**TRY IT**
The required result is every line of the records that includes "copies".

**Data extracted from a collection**
##############################
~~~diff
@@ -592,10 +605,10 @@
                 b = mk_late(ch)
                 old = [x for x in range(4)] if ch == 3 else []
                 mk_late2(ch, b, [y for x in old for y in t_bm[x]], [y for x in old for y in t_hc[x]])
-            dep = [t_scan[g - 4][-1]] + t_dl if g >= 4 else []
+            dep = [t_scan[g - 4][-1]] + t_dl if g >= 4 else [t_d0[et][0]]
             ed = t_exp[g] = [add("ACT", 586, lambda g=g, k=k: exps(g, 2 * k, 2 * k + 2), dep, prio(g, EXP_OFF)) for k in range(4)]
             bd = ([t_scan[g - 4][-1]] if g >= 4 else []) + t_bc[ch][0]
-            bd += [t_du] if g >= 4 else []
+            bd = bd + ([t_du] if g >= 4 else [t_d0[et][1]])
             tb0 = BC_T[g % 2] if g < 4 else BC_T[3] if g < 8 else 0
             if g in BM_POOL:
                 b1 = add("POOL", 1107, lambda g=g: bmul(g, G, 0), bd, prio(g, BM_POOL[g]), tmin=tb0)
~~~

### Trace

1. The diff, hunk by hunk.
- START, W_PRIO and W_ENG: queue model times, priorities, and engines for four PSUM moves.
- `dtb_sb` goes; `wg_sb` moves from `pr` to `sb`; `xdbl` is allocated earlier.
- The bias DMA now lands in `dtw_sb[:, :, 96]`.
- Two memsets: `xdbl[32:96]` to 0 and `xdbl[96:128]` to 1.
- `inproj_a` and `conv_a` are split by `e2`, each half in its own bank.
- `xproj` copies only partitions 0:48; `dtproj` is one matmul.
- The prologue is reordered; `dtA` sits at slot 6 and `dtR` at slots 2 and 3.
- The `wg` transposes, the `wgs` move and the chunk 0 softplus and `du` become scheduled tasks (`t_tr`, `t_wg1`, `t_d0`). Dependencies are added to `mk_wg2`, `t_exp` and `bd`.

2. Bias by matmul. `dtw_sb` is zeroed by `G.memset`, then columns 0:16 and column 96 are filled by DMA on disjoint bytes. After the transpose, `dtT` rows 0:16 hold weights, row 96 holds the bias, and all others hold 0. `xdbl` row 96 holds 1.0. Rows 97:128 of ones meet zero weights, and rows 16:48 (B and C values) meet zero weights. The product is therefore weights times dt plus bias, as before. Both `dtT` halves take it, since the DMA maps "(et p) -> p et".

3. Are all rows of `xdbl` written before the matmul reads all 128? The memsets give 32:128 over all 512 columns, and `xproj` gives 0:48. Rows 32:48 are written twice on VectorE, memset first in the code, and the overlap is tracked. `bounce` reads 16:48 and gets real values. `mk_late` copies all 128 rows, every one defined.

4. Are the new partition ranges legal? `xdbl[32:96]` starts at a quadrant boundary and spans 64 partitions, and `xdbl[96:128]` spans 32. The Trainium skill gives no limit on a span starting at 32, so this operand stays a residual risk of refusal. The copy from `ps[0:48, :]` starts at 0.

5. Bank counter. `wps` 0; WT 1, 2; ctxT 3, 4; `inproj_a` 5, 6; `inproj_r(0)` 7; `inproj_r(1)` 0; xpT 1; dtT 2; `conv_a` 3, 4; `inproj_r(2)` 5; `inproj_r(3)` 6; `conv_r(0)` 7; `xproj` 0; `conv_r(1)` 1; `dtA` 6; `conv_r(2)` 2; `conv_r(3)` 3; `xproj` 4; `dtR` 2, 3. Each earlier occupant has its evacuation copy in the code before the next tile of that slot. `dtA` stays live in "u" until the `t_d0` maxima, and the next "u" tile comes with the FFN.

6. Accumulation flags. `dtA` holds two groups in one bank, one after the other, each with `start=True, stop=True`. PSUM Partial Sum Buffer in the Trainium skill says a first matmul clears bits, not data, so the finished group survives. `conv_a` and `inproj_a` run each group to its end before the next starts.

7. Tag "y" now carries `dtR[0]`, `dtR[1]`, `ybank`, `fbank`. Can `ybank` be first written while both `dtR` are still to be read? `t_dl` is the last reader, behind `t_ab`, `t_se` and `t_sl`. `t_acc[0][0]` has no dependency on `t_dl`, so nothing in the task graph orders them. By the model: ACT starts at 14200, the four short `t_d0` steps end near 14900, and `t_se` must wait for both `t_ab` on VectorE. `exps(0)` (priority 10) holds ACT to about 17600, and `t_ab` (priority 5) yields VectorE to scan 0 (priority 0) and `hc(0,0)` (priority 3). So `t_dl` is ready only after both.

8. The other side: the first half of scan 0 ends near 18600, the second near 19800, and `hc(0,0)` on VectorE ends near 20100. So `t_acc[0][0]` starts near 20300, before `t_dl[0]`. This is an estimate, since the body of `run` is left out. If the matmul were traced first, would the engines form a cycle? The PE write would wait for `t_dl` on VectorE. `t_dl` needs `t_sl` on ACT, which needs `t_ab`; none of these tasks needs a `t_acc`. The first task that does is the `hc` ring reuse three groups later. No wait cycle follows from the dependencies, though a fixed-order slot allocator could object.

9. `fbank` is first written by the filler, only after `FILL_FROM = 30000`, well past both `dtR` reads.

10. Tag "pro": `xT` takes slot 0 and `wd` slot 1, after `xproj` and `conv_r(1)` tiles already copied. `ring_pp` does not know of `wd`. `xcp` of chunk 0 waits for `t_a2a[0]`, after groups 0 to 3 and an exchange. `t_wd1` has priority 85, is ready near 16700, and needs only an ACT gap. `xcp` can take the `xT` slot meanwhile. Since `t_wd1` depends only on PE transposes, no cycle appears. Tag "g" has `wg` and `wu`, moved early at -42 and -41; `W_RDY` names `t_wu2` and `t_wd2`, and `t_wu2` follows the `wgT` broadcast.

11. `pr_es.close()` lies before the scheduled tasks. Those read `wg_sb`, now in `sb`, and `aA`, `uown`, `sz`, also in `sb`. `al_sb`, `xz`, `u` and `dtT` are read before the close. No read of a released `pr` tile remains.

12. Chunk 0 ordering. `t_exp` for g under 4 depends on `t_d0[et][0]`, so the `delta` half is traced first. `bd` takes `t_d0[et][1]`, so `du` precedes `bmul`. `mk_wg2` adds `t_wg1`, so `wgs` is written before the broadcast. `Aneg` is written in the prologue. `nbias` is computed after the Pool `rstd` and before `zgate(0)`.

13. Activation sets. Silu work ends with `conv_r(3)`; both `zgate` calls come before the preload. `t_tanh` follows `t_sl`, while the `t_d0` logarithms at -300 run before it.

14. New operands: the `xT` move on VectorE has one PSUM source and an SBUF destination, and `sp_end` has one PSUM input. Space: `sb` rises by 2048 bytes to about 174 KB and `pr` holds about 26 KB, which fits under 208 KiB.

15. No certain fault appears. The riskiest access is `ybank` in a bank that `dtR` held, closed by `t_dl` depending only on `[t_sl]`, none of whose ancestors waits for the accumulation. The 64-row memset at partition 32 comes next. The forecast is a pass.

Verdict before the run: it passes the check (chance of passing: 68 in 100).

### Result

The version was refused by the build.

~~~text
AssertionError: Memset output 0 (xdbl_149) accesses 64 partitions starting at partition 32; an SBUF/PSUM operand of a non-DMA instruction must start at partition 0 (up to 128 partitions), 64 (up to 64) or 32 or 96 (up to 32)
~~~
##############################
**REPLY**
- `xproj` copies only partitions 0:48; `dtproj` is one matmul.
3. Are all rows of `xdbl` written before the matmul reads all 128? The memsets give 32:128 over all 512 columns, and `xproj` gives 0:48. Rows 32:48 are written twice on VectorE, memset first in the code, and the overlap is tracked. `bounce` reads 16:48 and gets real values. `mk_late` copies all 128 rows, every one defined.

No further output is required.